Does $\mathrm{e}^x$ belong to $\mathcal{S}'(\mathbb{R}^n)$? Starting with the two spaces of fuctions: $\mathcal{D}(\mathbb{R}^n)$ of smooth and compactly supported functions w/ its usual topology and $\mathcal{S}(\mathbb{R}^n)$ of smooth and fast decreasing funcitions (also named Schwartz space) w/ its usual topology too.
It is useful to think that $\mathcal{D}(\mathbb{R}^n) \subset \mathcal{S}(\mathbb{R}^n)$.
Let $\mathrm{e}^{|x|} \in \mathcal{D}'(\mathbb{R}^n)$ defined by
$(\mathrm{e}^{|x|}, \varphi)=\int_{\mathbb{R}^n} \mathrm{e}^{|x|} \varphi(x)\,dx$.
I always used to think that $\mathrm{e}^{|x|} \notin \mathcal{S}'(\mathbb{R}^n)$. 
But, I recently noticed that I could apply the Hanh-Banach theorem to extend $\mathrm{e}^{|x|}$ for all test functions in $\mathcal{S}(\mathbb{R}^n)$. Is that true?
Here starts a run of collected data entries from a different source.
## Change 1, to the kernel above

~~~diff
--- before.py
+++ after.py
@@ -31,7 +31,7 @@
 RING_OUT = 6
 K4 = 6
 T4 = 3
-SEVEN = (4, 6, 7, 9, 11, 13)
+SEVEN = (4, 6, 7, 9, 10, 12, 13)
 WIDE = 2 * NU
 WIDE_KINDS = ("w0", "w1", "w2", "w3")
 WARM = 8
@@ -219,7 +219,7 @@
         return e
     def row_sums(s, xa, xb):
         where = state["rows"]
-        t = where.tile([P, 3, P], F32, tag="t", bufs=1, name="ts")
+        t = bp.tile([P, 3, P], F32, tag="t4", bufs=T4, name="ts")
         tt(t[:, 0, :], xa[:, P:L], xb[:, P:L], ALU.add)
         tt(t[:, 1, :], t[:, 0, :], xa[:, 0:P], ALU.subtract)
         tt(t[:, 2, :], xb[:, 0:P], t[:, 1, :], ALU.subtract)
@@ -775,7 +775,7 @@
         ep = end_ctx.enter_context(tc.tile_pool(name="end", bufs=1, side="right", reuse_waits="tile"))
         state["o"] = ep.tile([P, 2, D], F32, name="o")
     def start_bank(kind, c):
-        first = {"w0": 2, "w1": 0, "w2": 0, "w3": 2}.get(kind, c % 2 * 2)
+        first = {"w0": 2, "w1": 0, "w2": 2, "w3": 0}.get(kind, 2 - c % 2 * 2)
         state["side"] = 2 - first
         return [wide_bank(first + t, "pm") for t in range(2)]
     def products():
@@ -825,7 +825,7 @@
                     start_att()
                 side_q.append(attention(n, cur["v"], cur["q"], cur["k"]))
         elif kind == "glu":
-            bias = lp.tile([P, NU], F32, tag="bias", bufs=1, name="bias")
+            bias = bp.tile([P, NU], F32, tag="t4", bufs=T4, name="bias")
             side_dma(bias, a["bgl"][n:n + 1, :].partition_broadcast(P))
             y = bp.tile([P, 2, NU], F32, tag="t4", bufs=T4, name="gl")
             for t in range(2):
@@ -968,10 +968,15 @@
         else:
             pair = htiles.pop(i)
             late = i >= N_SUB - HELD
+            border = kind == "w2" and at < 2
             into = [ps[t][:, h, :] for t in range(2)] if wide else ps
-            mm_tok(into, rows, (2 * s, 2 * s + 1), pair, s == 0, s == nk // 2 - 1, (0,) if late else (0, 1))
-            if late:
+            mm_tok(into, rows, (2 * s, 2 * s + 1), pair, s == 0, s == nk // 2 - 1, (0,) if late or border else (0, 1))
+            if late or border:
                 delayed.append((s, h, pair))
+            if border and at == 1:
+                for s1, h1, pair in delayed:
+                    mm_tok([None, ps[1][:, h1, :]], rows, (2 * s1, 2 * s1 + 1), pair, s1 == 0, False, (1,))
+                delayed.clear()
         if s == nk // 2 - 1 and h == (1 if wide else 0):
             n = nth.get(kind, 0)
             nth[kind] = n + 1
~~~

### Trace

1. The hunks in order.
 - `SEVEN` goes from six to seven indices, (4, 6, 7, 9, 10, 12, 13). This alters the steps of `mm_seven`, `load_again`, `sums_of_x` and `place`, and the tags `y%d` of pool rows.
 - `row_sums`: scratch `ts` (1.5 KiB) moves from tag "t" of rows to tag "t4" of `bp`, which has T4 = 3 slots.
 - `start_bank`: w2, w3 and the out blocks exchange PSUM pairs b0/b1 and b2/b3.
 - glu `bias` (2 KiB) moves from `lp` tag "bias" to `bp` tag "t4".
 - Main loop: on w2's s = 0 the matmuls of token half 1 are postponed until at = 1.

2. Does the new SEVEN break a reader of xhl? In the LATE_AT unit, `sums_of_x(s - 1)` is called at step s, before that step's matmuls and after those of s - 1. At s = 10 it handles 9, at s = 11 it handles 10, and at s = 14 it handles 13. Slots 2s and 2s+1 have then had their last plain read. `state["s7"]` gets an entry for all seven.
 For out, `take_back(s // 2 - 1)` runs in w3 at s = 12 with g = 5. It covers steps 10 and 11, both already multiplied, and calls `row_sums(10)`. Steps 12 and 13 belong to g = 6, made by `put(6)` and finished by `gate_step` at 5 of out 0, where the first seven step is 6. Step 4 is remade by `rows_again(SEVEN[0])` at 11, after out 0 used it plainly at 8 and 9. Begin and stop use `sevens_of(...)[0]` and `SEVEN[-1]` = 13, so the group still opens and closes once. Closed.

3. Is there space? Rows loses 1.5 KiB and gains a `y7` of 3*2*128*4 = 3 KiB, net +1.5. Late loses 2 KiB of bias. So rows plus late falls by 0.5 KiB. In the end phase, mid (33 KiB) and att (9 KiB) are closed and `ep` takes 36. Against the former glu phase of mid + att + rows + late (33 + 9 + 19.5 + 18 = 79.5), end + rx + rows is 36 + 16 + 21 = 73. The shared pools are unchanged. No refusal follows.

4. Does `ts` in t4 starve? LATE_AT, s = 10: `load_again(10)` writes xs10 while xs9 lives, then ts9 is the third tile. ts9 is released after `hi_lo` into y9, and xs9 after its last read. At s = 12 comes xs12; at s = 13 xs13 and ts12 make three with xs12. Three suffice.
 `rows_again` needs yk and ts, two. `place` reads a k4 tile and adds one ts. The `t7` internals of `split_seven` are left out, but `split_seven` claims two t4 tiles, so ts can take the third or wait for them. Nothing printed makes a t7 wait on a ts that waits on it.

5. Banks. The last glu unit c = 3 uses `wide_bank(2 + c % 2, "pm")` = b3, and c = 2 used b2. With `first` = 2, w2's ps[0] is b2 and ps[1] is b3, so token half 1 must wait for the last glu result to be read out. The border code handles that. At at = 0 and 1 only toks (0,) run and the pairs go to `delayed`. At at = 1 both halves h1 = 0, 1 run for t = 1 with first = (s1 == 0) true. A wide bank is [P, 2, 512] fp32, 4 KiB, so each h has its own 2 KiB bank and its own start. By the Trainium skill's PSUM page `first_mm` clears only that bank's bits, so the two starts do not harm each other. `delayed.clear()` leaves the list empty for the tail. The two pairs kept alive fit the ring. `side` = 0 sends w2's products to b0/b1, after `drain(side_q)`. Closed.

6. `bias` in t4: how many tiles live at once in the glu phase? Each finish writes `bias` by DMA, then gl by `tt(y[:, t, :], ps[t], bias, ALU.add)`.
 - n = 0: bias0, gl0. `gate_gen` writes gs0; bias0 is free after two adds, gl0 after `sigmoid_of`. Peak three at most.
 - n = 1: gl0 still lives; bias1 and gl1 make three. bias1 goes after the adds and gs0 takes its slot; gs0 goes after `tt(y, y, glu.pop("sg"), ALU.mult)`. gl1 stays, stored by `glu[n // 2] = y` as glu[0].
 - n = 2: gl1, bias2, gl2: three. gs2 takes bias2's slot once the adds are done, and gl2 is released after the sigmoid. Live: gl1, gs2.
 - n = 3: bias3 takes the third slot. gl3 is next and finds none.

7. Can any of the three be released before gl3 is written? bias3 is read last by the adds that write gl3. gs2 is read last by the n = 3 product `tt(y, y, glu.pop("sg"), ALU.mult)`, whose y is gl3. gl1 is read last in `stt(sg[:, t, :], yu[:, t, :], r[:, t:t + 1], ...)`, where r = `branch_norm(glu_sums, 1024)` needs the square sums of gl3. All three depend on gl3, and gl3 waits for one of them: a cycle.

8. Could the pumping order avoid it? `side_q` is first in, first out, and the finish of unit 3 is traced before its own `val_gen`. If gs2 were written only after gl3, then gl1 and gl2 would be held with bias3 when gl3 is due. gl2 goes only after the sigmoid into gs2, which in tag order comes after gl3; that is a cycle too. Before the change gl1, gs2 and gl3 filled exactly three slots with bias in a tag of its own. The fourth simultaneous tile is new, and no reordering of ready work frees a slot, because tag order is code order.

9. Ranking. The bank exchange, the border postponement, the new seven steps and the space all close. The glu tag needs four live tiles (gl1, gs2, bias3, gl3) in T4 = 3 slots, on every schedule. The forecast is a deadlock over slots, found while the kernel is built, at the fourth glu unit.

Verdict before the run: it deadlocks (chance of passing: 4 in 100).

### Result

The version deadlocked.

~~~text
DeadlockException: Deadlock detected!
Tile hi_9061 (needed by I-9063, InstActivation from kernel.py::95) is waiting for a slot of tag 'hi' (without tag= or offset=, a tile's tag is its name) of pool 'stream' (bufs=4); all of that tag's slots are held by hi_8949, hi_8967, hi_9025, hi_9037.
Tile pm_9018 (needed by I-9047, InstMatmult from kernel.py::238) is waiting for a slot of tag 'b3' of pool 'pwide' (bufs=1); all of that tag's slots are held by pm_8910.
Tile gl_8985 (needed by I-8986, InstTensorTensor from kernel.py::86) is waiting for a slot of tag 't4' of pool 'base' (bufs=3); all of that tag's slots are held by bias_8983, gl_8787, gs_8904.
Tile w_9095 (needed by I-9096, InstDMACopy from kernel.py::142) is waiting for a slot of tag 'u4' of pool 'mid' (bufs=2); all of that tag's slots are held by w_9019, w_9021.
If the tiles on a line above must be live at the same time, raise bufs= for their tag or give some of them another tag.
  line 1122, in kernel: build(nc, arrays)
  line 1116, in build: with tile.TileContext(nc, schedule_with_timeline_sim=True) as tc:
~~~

Which is such extension?
 A: No. Yes, you can define $\Lambda:\mathcal D\to\Bbb C$ by $$\Lambda\phi=\int\phi(t)e^t\,dt.$$ But $\Lambda$ is not continuous in the subspace topology on $\mathcal D\subset\mathcal S$, so Hahn-Banch does not apply.
Edit: I'e been asked to prove that $\Lambda$ is not continuous in that topology. Of course, whether we prove this or not, the fact that we have not proved it is continuous means the argument from Hahn-Banach is at least incomplete.
Hmm. Recall that the topology on $\mathcal S$ is defined by the seminorms $$\rho_{N,\alpha}(f)=\sup_{|\beta|\le\alpha}\sup_{t\in\Bbb R}(1+|t|^N)|D^\beta f(t)|.$$
Fix $\phi\in\mathcal D$ with $\phi\ne0$ and $\phi\ge0$. Let $$\phi_n(t)=\phi(t-n).$$For every $N$, $\alpha$ it's clear that $$\rho_{N,\alpha}(\phi_n)=O(n^N),\quad(n\to\infty).$$But $$\Lambda\phi_n\ge ce^n.$$So there do not exist $N,\alpha,$ and $c$ with $$|\Lambda\phi|\le c\rho_{N,\alpha}(\phi)\quad(\phi\in\mathcal D).$$
A: $f \mapsto \int_{\mathbb{R}} e^x f(x) dx$ is certainly not in $\mathcal{S}'$ as defined, since it gives an infinite result when evaluated on a mollification of $e^{-|x|/2}$. Hahn-Banach does not offer an extension because there is no globally defined dominating function for this functional.
A: A slightly modification of @Ian answer: Find a smooth function $\varphi$ on ${\bf{R}}$ such that $\varphi=0$ on a neighbourhood of zero and $\varphi=1$ on the complement of the neighbourhood.
Then $\left<e^{x},\varphi(x)e^{-|x|/2}\right>$ simply does not exist as a real number.